Paging Peter Parker: Scientists have taken another step closer to producing viable artificial spider silk by zooming-in on the nanoscopic structure of the natural, spider-made stuff, using the brightest X-ray beams in the Western Hemisphere.
And as it turns out, despite the intricate and deliberate patterns woven by common orb spiders, the strongest part of their silk — the threads called dragline silk, which are used to create the scaffolding of the entire web — are mostly made up of extremely random and disordered atoms on the nanoscale, according to the results of a new study by scientists in Arizona and Illinois.
In fact, between 85 and 90 percent of orb spiders’ dragline silk fibers are “amorphous regions,” comprised of random, disorganized atoms, which researchers believe are responsible for providing the silk with its extreme elasticity.
The remaining 15 to 10 percent of the silk is a highly-orderly crystalline lattice structure of atoms which gives the silk its amazing strength — as strong as steel.
See the difference between the orderly regions (multicolored) and random amorphous (blue) in the following image of X-ray data provided by Argonne National Laboratory in Illinois, where the study took place.
“These techniques we develop are getting us closer and closer to know the exact molecular structures within natural spider silk,” said Jeff Yarger, a biochemistry professor at Arizona State University and one of the lead researchers of the study, in an email to TPM.
“This knowledge is required in order to develop synthetic spider silk,” Yarger added.
Scientists have already managed to bioengineer spider silk out of silk worms and goats’ milk, but as Yarger pointed out, they aren’t quite as good as the spider-made silk.
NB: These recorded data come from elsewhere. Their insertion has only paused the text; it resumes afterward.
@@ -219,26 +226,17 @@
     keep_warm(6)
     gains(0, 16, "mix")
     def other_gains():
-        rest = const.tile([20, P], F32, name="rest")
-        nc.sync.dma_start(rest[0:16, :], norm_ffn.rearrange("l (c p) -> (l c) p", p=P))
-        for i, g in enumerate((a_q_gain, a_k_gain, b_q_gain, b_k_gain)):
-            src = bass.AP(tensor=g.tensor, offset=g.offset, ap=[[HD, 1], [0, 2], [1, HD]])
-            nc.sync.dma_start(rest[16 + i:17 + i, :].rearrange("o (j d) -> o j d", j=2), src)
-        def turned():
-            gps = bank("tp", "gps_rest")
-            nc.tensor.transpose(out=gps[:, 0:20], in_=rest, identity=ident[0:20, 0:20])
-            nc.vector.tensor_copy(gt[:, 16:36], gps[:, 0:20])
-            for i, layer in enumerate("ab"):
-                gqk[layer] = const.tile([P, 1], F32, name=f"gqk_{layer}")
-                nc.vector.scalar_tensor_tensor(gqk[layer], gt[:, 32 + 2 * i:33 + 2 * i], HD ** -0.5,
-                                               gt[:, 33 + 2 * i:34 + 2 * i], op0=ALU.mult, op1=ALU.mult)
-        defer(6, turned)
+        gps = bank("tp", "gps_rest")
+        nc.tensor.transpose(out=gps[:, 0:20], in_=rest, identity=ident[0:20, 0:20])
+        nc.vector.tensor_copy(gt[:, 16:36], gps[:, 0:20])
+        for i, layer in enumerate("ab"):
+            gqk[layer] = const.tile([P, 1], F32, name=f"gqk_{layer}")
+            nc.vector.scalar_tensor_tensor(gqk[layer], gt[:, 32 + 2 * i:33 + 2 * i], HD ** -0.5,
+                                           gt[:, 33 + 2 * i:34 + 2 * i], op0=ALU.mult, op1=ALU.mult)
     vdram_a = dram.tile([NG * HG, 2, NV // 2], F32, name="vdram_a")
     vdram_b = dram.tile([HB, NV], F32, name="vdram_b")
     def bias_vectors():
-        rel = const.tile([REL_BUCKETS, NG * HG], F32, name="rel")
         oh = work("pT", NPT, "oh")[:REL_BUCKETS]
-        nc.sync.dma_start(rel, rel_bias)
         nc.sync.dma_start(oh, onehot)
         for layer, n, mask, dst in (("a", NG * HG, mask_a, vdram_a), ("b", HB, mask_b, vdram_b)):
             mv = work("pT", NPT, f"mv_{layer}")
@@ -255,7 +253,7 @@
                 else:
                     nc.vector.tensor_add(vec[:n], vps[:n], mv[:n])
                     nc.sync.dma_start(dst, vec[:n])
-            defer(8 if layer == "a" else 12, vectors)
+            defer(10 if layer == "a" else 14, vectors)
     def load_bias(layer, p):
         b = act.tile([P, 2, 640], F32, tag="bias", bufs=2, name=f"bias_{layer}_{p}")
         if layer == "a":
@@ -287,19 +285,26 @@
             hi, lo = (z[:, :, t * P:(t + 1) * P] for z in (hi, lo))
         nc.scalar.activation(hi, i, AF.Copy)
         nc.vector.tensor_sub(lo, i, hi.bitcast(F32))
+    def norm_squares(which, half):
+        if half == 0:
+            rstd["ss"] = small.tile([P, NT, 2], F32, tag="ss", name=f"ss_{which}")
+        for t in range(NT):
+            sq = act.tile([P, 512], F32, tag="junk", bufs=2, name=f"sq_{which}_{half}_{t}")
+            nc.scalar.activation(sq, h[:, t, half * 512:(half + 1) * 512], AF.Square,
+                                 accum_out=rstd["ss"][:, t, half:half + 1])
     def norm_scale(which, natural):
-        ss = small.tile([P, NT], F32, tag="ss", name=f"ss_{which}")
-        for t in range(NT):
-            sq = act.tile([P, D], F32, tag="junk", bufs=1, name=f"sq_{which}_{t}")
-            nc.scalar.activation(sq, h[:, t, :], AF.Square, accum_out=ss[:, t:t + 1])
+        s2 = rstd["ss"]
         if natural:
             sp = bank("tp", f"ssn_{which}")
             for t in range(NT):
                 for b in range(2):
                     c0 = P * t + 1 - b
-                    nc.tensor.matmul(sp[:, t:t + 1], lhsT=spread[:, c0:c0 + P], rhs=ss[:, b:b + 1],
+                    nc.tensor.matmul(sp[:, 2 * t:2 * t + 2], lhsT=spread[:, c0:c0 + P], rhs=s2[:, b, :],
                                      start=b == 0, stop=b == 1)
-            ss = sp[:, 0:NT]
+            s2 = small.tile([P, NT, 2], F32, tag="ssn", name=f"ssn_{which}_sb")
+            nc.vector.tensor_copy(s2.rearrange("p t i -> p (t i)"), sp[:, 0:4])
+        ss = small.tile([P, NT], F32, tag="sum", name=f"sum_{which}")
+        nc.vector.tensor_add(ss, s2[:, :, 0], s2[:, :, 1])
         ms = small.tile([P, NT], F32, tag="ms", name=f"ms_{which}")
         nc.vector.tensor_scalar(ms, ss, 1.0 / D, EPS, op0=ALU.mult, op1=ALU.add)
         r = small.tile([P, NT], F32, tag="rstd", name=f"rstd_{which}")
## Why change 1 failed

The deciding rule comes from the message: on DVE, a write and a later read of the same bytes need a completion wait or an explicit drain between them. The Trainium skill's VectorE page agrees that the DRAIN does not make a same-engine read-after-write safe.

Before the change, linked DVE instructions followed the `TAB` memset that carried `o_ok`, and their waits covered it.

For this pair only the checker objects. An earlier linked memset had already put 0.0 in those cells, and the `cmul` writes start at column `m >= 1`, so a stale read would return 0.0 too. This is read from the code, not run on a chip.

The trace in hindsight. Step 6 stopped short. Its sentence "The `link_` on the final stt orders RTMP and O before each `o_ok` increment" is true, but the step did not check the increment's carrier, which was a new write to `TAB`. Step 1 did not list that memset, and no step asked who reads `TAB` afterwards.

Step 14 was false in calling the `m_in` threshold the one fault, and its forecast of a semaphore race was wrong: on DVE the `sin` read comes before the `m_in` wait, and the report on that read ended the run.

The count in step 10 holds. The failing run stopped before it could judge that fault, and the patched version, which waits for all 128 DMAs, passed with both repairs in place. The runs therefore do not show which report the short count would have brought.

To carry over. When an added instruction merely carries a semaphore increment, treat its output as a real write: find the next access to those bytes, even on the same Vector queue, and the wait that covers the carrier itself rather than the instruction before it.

“The problem is that these synthetic silks do not form the correct secondary and tertiary structures that natural spider silk fibers form,” Yarger told TPM.
The thought is that by getting a better view at what makes up real spider silk, scientists will be able to better replicate it on their own.
“Previously scientists had concentrated on the more ordered crystalline regions even though they form a minority of the fiber,” said Chris Benmore, an X-ray scientist on the project, in an email to TPM.
Benmore works specifically at the Advanced Photon Source (APS), the high-powered x-ray facility used to get the new close-up of the spider silk. The APS is a synchrotron facility — a giant particle accelerator measuring over a half-mile around, located at the Argonne National Laboratory in Argonne, Illinois, near Chicago and funded by the Department of Energy.
Scientists from around the country and the globe are allowed to use the x-rays for their own research projects. As Argonne explains, the APS is “open to everyone who has a need for extremely brilliant x-ray photon beams.”
In this case, the APS high-energy X-rays allowed Yarger and his colleagues to achieve an unprecedented level of detail when it came to imaging the amorphous regions of spider silk, zooming in to 10 million times magnification.
“We have recently developed a very powerful high energy x-ray probe at the APS which does not destroy the sample (which is a problem with lower energy x-rays) and provides a detailed insight into both the amorphous and crystalline regions of the spider silk,” Benmore explained.
The results of the X-ray study were published in a paper in the journal Physical Review Letters in late April.